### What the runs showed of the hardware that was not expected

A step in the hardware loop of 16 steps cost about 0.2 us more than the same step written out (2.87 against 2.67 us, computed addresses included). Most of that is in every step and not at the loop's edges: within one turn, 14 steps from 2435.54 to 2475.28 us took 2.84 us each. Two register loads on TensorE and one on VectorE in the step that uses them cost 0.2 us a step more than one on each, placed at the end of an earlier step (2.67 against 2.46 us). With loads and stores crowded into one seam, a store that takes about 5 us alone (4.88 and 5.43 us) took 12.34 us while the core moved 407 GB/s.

——

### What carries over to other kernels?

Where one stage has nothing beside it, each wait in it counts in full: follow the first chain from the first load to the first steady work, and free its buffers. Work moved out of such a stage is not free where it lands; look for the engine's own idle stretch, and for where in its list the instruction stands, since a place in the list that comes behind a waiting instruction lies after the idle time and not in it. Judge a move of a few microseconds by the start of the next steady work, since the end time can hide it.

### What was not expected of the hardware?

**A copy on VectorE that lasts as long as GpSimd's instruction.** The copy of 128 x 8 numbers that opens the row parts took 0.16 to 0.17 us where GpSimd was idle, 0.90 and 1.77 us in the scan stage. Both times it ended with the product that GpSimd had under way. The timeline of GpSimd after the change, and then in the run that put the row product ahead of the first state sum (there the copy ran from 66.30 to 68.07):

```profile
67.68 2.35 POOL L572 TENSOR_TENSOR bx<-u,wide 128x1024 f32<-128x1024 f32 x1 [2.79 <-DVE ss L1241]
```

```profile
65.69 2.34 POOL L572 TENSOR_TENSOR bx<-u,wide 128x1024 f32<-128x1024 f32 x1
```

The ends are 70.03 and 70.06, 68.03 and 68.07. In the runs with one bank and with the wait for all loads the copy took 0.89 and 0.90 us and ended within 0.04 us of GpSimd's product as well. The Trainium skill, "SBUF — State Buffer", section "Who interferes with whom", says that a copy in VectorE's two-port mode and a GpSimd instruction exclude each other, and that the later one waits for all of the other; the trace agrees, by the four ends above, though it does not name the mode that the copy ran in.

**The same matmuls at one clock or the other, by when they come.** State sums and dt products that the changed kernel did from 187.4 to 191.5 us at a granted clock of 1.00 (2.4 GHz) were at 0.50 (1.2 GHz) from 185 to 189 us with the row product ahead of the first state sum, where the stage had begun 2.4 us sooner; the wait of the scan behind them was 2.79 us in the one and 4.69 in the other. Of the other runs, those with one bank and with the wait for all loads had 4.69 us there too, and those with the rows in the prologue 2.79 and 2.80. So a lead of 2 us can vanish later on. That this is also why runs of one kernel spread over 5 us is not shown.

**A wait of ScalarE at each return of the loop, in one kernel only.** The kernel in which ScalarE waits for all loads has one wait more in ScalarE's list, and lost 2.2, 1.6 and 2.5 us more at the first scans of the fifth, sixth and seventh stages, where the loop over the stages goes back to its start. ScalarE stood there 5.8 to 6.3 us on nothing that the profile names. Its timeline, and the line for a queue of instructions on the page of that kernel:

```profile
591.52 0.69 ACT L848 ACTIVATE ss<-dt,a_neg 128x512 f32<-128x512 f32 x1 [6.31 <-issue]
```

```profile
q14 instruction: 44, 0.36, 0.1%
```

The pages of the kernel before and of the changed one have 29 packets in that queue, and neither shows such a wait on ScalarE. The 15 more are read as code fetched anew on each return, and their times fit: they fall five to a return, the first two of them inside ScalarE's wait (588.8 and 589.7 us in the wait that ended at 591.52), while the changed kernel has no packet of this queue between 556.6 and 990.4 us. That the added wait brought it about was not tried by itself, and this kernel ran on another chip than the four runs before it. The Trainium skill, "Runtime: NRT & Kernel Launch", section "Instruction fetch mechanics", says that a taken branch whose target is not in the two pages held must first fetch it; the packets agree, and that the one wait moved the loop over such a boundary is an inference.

——

* REQUIRED WORK *
If a line in the entries includes the word "took", copy that line out.

* WORKED SOLUTION *
A step in the hardware loop of 16 steps cost about 0.2 us more than the same step written out (2.87 against 2.67 us, computed addresses included). Most of that is in every step and not at the loop's edges: within one turn, 14 steps from 2435.54 to 2475.28 us took 2.84 us each. Two register loads on TensorE and one on VectorE in the step that uses them cost 0.2 us a step more than one on each, placed at the end of an earlier step (2.67 against 2.46 us). With loads and stores crowded into one seam, a store that takes about 5 us alone (4.88 and 5.43 us) took 12.34 us while the core moved 407 GB/s.
**A copy on VectorE that lasts as long as GpSimd's instruction.** The copy of 128 x 8 numbers that opens the row parts took 0.16 to 0.17 us where GpSimd was idle, 0.90 and 1.77 us in the scan stage. Both times it ended with the product that GpSimd had under way. The timeline of GpSimd after the change, and then in the run that put the row product ahead of the first state sum (there the copy ran from 66.30 to 68.07):
The ends are 70.03 and 70.06, 68.03 and 68.07. In the runs with one bank and with the wait for all loads the copy took 0.89 and 0.90 us and ended within 0.04 us of GpSimd's product as well. The Trainium skill, "SBUF — State Buffer", section "Who interferes with whom", says that a copy in VectorE's two-port mode and a GpSimd instruction exclude each other, and that the later one waits for all of the other; the trace agrees, by the four ends above, though it does not name the mode that the copy ran in.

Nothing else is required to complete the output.